M. Montebourg persiste et signe. "A l'Assemblée nationale, il y a douze députés de moins de 40 ans et deux de moins de 35 ans. Il y a un problème. On ne peut pas dire que la jeunesse est une priorité et l'empêcher de rentrer au Parlement", argumente-t-il. Ainsi fait-il pression, en cette période d'intenses négociations sur les investitures aux législatives, sur la première secrétaire, mais aussi sur François Hollande, qu'il avait prévenu de son initiative. Thierry Mandon décrypte : "Ceux qui en sont à leur neuvième mandat peuvent peut-être laisser leur place..."

Et, pourquoi pas, à des amis d'Arnaud Montebourg, comme Aquilino Morelle, qui se verrait volontiers dans le fauteuil de Tony Dreyfus, 72 ans, dans la 5e circonscription de Paris ?

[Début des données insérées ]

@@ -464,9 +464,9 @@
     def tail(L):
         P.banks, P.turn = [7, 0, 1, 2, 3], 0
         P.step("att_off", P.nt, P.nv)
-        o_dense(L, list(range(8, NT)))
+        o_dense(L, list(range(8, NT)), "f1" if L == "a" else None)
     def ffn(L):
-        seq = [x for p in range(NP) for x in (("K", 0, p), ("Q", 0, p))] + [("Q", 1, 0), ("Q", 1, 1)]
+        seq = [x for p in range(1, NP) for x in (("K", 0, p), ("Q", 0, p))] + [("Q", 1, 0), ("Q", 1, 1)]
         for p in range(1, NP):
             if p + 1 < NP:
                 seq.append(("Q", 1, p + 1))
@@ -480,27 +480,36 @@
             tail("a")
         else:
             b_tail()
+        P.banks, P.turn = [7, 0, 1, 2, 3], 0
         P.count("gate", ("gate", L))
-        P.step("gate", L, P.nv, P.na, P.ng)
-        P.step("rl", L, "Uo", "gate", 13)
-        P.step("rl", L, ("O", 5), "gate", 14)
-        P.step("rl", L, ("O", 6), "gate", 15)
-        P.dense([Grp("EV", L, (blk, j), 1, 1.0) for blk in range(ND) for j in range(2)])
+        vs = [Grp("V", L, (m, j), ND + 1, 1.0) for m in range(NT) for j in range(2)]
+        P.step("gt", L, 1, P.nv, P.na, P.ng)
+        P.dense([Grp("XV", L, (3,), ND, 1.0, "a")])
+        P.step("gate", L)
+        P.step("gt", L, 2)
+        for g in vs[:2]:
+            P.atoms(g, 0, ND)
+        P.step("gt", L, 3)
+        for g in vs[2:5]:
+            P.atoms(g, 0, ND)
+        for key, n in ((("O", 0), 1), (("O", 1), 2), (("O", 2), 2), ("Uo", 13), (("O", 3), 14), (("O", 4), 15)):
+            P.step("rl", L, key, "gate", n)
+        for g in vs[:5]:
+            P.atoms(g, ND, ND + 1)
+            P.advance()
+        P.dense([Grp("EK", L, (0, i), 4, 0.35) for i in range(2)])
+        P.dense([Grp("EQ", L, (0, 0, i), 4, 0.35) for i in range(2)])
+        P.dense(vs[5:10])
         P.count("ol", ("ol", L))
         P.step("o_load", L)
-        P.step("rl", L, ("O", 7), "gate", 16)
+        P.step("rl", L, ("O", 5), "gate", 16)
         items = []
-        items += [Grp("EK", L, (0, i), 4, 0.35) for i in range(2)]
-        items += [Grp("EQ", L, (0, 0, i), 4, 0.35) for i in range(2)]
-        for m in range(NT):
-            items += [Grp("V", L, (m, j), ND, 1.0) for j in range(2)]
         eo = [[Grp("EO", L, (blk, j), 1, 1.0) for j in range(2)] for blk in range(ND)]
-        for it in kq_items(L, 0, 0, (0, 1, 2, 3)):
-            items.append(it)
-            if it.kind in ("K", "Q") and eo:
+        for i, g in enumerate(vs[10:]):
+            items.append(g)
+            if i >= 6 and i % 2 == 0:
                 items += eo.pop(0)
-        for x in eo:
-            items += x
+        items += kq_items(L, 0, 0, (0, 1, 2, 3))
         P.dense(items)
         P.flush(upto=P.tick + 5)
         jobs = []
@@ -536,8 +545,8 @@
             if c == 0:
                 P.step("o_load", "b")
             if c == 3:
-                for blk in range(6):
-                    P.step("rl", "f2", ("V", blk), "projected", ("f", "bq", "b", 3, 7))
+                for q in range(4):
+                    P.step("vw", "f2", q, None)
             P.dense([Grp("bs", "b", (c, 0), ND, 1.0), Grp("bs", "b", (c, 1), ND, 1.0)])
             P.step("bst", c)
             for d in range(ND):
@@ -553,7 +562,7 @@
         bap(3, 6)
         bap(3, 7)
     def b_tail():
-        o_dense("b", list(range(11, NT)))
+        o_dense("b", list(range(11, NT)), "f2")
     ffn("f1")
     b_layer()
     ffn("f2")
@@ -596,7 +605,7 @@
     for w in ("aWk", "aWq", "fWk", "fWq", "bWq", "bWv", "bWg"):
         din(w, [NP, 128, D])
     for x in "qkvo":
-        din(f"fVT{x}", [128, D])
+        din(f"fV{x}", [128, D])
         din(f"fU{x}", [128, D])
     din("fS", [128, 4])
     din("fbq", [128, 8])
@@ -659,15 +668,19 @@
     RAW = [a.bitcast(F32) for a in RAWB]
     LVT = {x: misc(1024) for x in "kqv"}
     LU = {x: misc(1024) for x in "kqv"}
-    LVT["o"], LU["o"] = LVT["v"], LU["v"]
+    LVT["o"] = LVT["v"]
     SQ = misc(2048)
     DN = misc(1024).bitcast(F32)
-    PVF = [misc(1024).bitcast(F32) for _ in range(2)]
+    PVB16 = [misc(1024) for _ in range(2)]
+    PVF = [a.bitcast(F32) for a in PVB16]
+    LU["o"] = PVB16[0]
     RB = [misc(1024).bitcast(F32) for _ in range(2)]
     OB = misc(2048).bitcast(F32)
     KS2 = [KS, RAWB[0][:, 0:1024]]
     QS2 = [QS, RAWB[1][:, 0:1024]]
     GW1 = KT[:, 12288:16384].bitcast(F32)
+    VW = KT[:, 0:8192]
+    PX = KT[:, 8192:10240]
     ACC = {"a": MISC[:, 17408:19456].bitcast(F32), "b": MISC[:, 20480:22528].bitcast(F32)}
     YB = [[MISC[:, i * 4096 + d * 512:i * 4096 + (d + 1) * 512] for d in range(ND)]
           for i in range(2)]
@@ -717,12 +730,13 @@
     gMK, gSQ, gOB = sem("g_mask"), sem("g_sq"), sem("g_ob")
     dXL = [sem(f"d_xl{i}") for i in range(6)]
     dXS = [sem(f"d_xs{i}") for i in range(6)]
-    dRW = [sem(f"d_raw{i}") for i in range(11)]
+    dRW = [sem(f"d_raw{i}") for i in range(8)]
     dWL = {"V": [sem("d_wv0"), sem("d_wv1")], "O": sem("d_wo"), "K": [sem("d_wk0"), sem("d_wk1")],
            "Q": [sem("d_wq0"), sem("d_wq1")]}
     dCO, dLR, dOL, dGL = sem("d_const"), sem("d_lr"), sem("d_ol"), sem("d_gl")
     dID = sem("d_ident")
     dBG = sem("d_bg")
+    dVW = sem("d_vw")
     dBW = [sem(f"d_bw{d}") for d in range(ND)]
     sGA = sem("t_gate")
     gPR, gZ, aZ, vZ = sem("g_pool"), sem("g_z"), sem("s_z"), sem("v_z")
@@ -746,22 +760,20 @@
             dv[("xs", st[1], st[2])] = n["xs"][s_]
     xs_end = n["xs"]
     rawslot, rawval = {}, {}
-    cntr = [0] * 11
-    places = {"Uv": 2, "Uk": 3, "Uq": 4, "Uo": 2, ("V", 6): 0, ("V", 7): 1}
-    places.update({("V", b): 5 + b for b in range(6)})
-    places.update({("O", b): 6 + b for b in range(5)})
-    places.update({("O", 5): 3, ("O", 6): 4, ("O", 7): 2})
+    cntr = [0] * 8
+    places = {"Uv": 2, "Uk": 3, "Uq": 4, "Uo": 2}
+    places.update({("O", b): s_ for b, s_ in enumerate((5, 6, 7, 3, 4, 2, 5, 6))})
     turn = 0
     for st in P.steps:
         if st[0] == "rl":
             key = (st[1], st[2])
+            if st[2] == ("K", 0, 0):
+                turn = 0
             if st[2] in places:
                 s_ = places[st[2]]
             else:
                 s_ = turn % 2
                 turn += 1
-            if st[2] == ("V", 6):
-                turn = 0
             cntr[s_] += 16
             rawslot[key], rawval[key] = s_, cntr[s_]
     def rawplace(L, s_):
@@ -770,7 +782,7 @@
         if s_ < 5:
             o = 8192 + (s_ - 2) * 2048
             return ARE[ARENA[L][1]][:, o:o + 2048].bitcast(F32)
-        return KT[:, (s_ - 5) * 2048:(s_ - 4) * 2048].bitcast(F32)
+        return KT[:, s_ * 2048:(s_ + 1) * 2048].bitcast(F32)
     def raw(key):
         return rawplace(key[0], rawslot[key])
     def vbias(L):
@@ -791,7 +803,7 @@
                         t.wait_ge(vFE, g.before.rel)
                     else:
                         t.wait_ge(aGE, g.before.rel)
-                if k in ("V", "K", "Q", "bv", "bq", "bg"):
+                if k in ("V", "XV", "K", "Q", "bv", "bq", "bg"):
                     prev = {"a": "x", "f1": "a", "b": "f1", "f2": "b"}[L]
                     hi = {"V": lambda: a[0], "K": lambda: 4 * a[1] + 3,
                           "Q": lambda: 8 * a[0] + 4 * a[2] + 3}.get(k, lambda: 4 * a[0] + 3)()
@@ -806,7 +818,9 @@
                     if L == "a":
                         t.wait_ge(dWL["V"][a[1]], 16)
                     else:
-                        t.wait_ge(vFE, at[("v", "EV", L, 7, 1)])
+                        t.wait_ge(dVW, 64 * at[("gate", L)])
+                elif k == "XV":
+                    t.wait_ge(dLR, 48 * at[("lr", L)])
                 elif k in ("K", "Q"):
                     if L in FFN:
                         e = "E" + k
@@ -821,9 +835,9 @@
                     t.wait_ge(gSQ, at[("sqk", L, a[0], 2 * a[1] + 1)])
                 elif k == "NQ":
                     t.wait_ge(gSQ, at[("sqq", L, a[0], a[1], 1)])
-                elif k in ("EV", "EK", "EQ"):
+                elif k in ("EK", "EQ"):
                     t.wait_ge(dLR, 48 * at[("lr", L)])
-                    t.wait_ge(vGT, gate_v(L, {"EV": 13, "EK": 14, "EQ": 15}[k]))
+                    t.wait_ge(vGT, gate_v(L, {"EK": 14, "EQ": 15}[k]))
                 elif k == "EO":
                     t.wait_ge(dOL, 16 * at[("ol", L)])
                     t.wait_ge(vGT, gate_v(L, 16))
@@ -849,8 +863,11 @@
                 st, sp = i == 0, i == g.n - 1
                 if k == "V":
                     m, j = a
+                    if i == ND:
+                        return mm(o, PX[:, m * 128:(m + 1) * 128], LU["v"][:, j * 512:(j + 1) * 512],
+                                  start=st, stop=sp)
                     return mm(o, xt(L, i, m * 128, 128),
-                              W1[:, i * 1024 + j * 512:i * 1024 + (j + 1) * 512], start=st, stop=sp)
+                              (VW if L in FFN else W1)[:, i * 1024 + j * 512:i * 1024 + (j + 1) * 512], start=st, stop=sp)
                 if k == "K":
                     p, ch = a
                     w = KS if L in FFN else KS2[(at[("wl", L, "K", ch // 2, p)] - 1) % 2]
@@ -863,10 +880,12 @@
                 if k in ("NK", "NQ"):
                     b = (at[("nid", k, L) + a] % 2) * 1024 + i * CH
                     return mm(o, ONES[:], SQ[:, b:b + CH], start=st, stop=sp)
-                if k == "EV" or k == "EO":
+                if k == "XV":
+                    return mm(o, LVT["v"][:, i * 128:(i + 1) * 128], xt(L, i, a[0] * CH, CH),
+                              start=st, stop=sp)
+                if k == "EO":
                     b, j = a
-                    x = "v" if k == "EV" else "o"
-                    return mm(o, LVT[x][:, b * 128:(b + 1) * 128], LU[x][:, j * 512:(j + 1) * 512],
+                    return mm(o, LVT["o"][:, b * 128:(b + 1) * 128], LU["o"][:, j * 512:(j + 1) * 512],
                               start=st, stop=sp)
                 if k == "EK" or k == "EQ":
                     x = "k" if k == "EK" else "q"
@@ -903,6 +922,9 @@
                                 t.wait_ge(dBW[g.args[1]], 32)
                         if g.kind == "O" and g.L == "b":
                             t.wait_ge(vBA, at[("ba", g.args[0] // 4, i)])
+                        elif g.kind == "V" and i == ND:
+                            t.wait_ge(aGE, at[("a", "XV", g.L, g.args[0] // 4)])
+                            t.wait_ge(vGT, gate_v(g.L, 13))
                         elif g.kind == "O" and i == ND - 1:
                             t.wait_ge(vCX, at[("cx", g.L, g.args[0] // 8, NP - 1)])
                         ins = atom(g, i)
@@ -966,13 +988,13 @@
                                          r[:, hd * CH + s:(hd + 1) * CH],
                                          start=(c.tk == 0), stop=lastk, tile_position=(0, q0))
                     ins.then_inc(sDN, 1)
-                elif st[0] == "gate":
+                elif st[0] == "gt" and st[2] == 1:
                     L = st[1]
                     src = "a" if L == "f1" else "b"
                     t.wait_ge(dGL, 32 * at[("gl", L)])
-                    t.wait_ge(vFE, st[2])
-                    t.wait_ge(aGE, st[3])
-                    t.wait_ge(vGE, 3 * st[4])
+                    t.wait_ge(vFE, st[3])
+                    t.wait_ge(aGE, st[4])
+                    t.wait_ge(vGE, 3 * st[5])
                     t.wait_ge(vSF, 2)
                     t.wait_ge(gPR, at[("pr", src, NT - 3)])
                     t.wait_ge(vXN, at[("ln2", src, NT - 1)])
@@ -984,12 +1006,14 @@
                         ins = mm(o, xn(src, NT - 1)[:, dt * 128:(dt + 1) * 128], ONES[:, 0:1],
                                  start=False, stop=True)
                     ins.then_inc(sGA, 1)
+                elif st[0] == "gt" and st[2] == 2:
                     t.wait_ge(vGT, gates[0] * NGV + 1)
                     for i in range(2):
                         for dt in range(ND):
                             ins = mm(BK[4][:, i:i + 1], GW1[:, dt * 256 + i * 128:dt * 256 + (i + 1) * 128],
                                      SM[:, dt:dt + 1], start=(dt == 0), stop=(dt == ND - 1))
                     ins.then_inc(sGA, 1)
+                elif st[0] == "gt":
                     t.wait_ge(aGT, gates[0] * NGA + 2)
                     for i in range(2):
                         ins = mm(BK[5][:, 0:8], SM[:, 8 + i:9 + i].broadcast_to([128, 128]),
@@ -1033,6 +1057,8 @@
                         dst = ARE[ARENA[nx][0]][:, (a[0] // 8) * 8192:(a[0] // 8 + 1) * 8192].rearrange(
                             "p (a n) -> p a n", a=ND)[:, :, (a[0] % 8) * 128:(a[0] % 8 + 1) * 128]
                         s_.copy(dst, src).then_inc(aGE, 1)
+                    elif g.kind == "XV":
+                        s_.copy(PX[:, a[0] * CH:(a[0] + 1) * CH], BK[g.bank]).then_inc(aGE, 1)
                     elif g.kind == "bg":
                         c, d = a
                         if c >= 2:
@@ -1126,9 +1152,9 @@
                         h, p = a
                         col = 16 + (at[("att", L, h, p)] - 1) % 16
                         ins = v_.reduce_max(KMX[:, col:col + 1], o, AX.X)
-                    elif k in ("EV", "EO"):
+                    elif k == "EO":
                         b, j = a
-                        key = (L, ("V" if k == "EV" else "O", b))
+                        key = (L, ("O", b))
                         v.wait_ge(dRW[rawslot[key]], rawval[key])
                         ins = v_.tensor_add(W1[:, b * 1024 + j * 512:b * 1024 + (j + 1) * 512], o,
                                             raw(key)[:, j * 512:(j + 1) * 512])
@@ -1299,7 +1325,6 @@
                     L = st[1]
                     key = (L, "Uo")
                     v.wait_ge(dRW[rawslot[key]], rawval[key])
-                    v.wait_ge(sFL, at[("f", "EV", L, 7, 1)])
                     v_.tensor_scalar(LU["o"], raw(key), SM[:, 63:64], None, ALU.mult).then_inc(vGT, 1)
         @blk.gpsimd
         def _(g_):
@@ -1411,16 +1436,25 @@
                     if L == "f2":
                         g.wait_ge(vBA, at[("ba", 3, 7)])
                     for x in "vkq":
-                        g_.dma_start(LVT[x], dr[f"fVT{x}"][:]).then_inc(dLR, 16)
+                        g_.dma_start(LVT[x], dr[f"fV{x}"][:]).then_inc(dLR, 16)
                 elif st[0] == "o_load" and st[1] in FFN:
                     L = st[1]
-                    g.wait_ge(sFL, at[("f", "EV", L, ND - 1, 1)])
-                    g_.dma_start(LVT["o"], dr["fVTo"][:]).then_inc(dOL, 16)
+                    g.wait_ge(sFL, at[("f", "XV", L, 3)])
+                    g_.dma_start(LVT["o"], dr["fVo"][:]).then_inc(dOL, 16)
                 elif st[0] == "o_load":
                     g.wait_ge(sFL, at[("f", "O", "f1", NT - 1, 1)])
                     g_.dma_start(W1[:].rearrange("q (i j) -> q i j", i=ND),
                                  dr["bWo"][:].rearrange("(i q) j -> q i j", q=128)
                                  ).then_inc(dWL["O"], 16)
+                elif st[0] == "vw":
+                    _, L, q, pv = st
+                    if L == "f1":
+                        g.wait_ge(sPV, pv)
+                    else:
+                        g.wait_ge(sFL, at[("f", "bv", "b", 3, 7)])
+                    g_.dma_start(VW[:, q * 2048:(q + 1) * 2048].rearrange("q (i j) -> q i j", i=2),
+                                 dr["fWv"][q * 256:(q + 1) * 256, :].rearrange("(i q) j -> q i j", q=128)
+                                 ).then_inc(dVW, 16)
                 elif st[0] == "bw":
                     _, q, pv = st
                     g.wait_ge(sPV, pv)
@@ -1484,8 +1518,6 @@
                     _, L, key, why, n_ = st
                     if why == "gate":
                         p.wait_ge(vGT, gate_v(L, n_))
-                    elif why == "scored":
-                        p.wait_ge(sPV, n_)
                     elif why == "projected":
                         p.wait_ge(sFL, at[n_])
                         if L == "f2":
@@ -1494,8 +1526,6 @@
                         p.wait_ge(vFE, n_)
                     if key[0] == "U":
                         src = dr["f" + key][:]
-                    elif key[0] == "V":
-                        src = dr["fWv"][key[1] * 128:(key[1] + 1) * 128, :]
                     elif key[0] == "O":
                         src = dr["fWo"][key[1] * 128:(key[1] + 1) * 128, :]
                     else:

Les partisans de M. Montebourg pourraient déjà compter sur une petite dizaine de circonscriptions, loin d'être toutes gagnables. Lui-même a bien l'intention de faire prospérer ses intérêts pour la suite des opérations, quelles qu'elles soient. Ce que confirme un de ses proches : "L'idée est de rassembler les électeurs, d'abord pour cette élection, et peut être pour 2017. Arnaud n'a pas l'intention de quitter la vie politique."